I've noticed that my mother always comments on how pretty my friencds are to me. A lot of my friends are "the pretty one." When I talk about them she says, "Oh, is that the pretty one?"or "I remember her, she was pretty." She talks about my sister in law the same way, to, always talks about her and how perfect she is, how skinny she is, how she can eat anything and still be skinny and beautiful, how long and luxurious her eyelashes are, and how beautiful she is.

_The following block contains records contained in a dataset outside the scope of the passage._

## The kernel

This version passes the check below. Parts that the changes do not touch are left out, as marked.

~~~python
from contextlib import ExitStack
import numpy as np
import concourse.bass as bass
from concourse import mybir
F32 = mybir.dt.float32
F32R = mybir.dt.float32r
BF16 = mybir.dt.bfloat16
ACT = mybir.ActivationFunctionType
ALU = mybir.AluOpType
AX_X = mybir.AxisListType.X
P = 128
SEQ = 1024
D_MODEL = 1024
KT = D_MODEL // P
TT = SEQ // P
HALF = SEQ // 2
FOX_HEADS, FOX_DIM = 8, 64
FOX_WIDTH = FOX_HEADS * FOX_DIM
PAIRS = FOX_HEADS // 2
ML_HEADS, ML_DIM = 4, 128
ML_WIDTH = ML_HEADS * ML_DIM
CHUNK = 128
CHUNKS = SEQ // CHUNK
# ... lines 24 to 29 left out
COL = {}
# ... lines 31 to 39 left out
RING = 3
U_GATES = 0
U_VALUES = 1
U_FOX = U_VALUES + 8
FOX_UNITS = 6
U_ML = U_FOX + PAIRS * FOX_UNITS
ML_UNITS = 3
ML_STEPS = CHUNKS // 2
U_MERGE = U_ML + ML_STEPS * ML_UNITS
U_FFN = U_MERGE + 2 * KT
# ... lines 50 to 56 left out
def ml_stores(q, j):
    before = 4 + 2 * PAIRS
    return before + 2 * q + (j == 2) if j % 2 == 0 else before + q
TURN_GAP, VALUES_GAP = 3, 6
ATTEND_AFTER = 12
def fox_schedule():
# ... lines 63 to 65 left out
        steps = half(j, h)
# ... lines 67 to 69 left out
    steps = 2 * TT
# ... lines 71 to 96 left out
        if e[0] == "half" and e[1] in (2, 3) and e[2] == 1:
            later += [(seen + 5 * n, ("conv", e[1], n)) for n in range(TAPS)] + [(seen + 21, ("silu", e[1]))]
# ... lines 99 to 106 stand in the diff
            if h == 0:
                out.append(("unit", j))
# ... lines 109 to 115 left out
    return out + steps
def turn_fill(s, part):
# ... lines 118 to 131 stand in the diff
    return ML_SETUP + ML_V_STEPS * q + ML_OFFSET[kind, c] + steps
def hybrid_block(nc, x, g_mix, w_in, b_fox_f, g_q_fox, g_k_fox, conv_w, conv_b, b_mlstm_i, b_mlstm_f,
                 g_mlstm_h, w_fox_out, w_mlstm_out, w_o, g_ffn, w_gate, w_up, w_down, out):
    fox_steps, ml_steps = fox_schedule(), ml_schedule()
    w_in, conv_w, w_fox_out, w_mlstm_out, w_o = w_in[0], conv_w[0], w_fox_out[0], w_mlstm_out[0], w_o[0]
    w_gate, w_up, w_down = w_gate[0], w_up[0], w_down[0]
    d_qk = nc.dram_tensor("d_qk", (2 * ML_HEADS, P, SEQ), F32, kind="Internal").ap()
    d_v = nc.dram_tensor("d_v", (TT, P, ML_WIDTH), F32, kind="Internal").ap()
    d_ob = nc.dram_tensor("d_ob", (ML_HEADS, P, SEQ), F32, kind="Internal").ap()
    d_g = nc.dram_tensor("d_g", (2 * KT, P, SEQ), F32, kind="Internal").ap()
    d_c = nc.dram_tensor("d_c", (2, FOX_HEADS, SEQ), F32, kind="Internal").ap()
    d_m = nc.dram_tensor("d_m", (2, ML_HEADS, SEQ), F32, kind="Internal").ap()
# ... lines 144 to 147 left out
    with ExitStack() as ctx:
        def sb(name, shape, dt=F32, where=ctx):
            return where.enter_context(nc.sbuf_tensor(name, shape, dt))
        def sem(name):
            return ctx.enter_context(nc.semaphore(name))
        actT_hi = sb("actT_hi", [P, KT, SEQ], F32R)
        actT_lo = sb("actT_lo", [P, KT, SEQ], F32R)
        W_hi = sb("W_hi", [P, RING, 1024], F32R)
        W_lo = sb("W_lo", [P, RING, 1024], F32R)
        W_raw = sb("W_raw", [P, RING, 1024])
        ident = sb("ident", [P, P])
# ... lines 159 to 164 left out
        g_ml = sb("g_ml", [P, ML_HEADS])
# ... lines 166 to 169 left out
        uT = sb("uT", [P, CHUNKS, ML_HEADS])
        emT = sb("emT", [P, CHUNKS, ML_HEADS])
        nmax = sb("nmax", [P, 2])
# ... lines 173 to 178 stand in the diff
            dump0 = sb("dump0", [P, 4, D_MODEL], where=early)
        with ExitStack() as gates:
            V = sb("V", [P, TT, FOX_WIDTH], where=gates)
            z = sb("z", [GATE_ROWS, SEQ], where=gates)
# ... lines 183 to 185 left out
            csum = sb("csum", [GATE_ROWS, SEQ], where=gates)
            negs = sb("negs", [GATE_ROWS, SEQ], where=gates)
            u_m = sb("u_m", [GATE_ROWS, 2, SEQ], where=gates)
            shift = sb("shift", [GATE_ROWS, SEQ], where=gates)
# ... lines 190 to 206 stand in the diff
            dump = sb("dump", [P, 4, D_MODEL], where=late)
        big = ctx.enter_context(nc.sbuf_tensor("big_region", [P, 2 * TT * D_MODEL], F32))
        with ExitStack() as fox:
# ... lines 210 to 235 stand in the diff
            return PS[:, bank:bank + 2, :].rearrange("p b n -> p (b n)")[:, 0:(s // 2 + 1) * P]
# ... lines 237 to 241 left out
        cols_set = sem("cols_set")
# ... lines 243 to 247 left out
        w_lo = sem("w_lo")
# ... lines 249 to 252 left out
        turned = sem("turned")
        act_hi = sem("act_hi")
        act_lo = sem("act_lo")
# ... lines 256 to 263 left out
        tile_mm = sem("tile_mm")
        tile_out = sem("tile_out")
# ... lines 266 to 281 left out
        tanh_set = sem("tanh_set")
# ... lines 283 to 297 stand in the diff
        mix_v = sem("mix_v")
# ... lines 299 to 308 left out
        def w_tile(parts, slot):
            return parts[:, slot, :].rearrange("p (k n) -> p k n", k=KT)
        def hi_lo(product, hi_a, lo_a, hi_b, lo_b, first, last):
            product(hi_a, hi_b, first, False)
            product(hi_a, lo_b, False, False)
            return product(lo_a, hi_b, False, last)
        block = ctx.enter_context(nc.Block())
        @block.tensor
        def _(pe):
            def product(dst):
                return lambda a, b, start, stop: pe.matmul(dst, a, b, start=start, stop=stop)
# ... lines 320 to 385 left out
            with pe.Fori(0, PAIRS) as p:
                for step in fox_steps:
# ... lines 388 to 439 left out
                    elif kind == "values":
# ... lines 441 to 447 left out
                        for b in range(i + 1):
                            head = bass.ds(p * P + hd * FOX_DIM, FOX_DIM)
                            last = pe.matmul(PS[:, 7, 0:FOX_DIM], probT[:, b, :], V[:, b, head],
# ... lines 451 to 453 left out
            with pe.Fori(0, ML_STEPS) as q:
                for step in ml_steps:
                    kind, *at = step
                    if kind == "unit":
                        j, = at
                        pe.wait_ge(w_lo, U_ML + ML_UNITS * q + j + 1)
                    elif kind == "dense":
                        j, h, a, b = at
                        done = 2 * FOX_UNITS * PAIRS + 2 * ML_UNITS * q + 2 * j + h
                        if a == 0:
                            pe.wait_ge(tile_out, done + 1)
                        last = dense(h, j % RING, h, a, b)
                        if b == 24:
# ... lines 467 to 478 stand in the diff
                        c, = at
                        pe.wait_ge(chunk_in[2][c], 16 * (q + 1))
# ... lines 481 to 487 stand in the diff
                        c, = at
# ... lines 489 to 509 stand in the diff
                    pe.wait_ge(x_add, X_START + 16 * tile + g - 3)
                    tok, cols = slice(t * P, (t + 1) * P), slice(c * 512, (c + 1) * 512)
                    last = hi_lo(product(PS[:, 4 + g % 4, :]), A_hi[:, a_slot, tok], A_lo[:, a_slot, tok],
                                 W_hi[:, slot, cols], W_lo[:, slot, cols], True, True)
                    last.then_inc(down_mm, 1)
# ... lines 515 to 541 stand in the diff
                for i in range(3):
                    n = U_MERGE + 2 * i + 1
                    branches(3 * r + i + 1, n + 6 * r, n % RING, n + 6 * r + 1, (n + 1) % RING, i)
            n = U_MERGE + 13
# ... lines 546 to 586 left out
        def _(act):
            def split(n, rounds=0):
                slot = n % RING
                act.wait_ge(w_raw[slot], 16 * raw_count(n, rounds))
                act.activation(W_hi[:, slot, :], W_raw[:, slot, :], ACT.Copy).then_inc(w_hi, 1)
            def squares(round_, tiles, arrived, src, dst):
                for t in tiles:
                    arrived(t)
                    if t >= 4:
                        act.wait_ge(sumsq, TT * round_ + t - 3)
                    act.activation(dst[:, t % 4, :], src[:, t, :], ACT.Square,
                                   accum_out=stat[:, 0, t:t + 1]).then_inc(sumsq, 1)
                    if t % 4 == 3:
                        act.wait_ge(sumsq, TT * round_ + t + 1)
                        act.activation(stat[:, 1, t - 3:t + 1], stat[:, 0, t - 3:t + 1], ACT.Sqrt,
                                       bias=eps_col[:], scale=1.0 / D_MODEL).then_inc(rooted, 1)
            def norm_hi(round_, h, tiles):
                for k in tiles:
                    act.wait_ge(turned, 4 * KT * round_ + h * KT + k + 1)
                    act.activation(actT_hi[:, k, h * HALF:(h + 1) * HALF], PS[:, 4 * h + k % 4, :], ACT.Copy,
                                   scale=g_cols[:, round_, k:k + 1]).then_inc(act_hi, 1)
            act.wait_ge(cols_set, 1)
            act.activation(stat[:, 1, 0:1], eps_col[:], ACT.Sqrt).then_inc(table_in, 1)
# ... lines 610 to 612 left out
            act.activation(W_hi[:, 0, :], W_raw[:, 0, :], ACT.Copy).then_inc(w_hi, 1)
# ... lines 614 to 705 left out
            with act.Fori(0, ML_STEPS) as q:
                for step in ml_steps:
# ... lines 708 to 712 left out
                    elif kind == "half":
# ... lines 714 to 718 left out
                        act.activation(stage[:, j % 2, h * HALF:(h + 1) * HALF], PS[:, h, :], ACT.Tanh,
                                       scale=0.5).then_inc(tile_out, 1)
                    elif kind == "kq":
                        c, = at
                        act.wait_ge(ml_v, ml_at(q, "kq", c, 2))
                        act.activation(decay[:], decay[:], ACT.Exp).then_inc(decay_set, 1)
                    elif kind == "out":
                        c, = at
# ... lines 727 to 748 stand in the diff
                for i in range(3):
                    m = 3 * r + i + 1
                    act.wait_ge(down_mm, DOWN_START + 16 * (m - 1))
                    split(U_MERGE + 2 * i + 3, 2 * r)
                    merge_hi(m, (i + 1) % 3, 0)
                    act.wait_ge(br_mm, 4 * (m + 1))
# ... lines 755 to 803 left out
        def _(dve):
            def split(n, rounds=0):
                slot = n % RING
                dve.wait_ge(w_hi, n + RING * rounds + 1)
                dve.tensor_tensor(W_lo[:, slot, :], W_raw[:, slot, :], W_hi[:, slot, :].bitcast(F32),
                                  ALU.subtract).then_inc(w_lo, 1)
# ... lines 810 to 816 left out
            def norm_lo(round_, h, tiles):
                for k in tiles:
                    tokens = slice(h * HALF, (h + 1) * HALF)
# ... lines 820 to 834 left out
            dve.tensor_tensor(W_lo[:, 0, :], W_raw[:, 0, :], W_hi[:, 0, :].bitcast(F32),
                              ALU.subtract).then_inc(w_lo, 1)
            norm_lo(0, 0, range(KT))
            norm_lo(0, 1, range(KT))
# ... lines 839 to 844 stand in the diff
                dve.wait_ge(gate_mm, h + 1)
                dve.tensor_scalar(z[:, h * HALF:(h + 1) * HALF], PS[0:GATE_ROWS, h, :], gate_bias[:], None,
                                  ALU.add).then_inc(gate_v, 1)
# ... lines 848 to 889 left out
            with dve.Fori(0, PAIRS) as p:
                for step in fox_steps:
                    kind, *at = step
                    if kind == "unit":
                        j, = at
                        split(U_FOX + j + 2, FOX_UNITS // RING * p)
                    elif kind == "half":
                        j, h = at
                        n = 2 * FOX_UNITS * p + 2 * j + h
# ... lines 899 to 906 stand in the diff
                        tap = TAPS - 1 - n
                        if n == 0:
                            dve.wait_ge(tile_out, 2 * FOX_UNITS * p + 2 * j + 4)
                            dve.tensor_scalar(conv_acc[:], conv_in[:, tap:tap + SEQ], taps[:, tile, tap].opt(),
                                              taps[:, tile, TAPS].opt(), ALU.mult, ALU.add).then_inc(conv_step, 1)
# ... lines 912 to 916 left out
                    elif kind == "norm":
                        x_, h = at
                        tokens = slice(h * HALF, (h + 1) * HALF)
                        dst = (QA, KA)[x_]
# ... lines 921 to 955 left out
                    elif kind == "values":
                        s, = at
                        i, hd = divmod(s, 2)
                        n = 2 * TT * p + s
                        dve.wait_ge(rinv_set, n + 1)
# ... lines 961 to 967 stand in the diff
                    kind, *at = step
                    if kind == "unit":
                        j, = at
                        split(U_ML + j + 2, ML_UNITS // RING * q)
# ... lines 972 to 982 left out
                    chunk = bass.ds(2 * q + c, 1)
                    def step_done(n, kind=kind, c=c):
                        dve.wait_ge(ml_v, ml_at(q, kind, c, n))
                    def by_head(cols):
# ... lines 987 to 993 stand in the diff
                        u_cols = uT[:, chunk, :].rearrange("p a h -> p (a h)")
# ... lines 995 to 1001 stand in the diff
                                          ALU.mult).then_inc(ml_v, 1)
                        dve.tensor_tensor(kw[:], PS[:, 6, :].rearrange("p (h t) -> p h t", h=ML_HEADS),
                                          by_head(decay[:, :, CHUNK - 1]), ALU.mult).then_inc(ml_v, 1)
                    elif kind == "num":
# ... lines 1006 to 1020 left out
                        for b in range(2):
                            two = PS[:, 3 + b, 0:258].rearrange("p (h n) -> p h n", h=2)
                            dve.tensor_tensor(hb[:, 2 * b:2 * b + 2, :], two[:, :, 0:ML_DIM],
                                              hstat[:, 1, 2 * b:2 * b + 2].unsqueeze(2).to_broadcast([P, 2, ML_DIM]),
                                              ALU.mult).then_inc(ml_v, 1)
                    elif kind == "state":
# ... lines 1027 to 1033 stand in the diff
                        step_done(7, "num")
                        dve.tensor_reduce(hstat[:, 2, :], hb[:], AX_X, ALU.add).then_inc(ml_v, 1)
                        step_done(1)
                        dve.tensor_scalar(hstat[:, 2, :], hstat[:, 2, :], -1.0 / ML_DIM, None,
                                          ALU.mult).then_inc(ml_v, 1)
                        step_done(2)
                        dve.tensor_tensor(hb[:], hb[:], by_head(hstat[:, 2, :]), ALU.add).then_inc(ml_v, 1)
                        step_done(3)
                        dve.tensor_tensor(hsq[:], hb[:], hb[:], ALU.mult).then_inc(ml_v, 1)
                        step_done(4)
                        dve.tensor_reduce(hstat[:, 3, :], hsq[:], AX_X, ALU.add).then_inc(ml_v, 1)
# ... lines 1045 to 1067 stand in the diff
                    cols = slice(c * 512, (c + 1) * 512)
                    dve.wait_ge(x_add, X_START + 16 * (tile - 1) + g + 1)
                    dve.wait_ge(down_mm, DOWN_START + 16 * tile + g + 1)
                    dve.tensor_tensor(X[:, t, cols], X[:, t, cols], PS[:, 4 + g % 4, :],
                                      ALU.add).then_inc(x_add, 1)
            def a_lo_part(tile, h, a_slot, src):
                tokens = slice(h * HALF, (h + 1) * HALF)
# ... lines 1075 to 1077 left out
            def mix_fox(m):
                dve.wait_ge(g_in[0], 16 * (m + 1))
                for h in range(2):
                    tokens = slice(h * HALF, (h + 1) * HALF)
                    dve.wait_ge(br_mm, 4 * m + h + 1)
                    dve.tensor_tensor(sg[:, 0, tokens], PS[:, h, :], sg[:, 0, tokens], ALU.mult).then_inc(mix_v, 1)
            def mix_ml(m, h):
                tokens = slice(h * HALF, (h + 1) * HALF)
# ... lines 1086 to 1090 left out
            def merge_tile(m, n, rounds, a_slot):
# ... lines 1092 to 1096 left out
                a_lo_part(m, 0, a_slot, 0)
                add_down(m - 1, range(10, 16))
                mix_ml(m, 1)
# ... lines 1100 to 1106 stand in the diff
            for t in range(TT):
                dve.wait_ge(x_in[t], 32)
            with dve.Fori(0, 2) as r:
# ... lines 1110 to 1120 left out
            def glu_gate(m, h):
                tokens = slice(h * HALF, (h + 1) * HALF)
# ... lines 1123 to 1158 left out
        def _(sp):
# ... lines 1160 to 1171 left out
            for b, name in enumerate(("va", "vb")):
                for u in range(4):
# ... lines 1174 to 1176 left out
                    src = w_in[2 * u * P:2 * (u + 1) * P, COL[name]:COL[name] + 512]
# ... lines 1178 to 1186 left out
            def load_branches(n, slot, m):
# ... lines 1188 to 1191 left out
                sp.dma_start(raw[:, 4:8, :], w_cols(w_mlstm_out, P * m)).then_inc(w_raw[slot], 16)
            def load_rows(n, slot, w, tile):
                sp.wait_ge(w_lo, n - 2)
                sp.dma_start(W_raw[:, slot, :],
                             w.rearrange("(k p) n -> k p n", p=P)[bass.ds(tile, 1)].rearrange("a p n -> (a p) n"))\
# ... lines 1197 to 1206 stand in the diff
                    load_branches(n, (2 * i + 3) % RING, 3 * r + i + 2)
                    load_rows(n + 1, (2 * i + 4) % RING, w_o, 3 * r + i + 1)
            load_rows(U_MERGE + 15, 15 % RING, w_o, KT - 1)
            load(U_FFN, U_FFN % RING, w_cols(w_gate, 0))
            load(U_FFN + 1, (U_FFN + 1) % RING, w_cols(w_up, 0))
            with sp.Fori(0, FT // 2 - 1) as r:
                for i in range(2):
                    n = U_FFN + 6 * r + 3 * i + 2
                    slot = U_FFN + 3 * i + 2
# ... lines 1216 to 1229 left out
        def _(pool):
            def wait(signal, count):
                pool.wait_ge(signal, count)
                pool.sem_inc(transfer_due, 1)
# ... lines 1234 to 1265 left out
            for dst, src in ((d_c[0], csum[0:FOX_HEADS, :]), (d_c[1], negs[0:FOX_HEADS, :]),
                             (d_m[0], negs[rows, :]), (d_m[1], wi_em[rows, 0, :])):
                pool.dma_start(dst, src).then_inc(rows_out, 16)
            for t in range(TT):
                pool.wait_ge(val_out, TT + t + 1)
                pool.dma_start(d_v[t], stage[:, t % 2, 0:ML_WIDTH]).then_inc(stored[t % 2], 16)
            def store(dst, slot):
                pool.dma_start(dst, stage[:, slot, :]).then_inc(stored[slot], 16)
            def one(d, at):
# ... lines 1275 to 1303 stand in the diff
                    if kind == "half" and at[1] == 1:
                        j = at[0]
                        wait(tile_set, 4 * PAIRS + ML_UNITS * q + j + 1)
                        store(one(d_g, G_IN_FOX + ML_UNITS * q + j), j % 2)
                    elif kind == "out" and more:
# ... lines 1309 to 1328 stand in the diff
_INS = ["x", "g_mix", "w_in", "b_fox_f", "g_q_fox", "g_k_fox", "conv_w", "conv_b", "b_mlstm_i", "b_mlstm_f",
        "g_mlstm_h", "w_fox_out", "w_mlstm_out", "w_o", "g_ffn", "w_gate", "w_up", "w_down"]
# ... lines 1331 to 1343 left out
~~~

Now, I don't mean to brood here, but I've also noticed that she never talks about me that way. She's never told me that I was pretty; she once told me that I was actually "Okay looking." But she talks about my sister in law with almost wistfulness. One of these days I'm going to ask her if she would like to adopt her as her own daughter. How come all of my friends are "pretty" but I'm just okay?

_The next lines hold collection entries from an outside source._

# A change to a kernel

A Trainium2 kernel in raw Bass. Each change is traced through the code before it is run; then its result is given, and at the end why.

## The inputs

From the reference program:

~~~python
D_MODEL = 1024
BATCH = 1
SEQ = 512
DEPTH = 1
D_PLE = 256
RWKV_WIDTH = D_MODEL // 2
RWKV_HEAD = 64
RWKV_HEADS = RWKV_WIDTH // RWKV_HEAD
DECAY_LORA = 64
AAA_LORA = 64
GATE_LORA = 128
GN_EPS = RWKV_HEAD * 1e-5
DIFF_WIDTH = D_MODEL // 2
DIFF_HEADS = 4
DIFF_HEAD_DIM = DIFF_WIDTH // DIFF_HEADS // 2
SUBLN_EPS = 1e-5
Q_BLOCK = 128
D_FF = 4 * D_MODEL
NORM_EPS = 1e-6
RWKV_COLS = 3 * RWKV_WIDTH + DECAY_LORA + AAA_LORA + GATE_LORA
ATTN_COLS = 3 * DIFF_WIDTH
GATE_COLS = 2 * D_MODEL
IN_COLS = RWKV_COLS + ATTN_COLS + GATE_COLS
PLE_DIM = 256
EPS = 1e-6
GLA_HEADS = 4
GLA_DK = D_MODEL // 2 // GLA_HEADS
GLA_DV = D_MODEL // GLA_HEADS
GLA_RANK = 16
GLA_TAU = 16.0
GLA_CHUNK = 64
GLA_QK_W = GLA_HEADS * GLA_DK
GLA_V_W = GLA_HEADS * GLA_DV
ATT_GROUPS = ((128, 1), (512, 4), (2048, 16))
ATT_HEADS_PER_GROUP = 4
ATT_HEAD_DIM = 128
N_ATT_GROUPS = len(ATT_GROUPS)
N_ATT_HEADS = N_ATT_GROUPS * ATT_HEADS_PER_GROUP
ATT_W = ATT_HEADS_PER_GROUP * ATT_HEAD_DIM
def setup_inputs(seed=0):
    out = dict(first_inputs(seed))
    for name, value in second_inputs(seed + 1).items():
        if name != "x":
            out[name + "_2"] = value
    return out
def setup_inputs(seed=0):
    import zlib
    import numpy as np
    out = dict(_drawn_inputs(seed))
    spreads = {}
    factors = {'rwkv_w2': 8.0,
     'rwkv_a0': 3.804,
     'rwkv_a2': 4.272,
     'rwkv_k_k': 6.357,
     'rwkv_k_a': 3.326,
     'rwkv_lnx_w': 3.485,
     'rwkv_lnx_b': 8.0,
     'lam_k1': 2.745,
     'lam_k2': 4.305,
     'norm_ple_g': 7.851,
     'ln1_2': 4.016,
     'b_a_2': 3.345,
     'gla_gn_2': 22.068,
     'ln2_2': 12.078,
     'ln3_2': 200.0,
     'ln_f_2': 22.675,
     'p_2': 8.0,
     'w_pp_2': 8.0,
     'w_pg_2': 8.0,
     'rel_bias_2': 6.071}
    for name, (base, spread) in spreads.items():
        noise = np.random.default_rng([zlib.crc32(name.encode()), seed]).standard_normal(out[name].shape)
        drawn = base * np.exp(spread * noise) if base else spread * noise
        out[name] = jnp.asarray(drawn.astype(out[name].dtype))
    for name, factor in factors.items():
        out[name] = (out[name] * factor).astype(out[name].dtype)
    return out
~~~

Well, I guess I think the same way now. I look at the pictures of all of my friends, and they are all pretty to me. Prettier than I.
Always.
Well, I'm okay-looking. Sometimes. I guess that's all I can hope for. It'd be nice to hear I'm pretty, but that's not the most important thing. Anyway, I sure as hell won't hear it from my mother.
Later...
So, if you've noticed, I had a bed time snack today, which I don't usually eat. I was really hungry for some reason...it's probably because I ate only beans for dinner. (What? I was reading The Grapes of Wrath all day and it made me crave them.) Well, the hunger got to be a little bit distracting, and that's where the game begins. I go downstairs to find out my mother has made this delicious meaty concoction using our leftovers, and I grab a tablespoon and shovel a spoonfull down and...oh, my god, it was delicious. It was so meaty and juicy...and it had beans and veggies in it...all of my favorite things! However, I ate only three tablespoons of that deliciousness too sooth my hunger pains, like medicine, and then scooped the rest into a tupperware for lunch tomorrow. Then, into the fridge to grab some baby carrots and hummus to completely rid myself of hunger. I can't wait until I'm down to 132, when I can eat 1500 calories a day. My meals are divvied up so oddly to fit in 1200 calories...180 calories for breakfast on average, about 400 for lunch, then 180 calories for my mid-day snack and the rest goes to dinner. I think I should switch the calories around for my lunch and breakfast, because I always get hungry in the mid morning. My mid-day snack and my lunch are awfully close together, too...Yeah, I should eat 300 calories for breakfast and 280 calories for lunch, I think. Now I just have to figure out some lunch meals to fit into the 280 calorie quota!
Bye, bye.
Wednesday, August 19, 2009
It's working!
Okay, well, tomorrow is the last day of my 1500 calorie eating. I'm starting to feel uncomfortable with it; I can't wait to getting back to eating 1200 calories. Is that weird? I just like the feeling I get, and it's sort of a control thing. I haven't really been working out, either, and I don't know why...nothing's stopping me. Whatever, as soon as I get back to eating 1200 calories a day, I'm sure I'll be more motivated to excercise. And, another person commented on my weight loss! Great! :D It's working...terrific!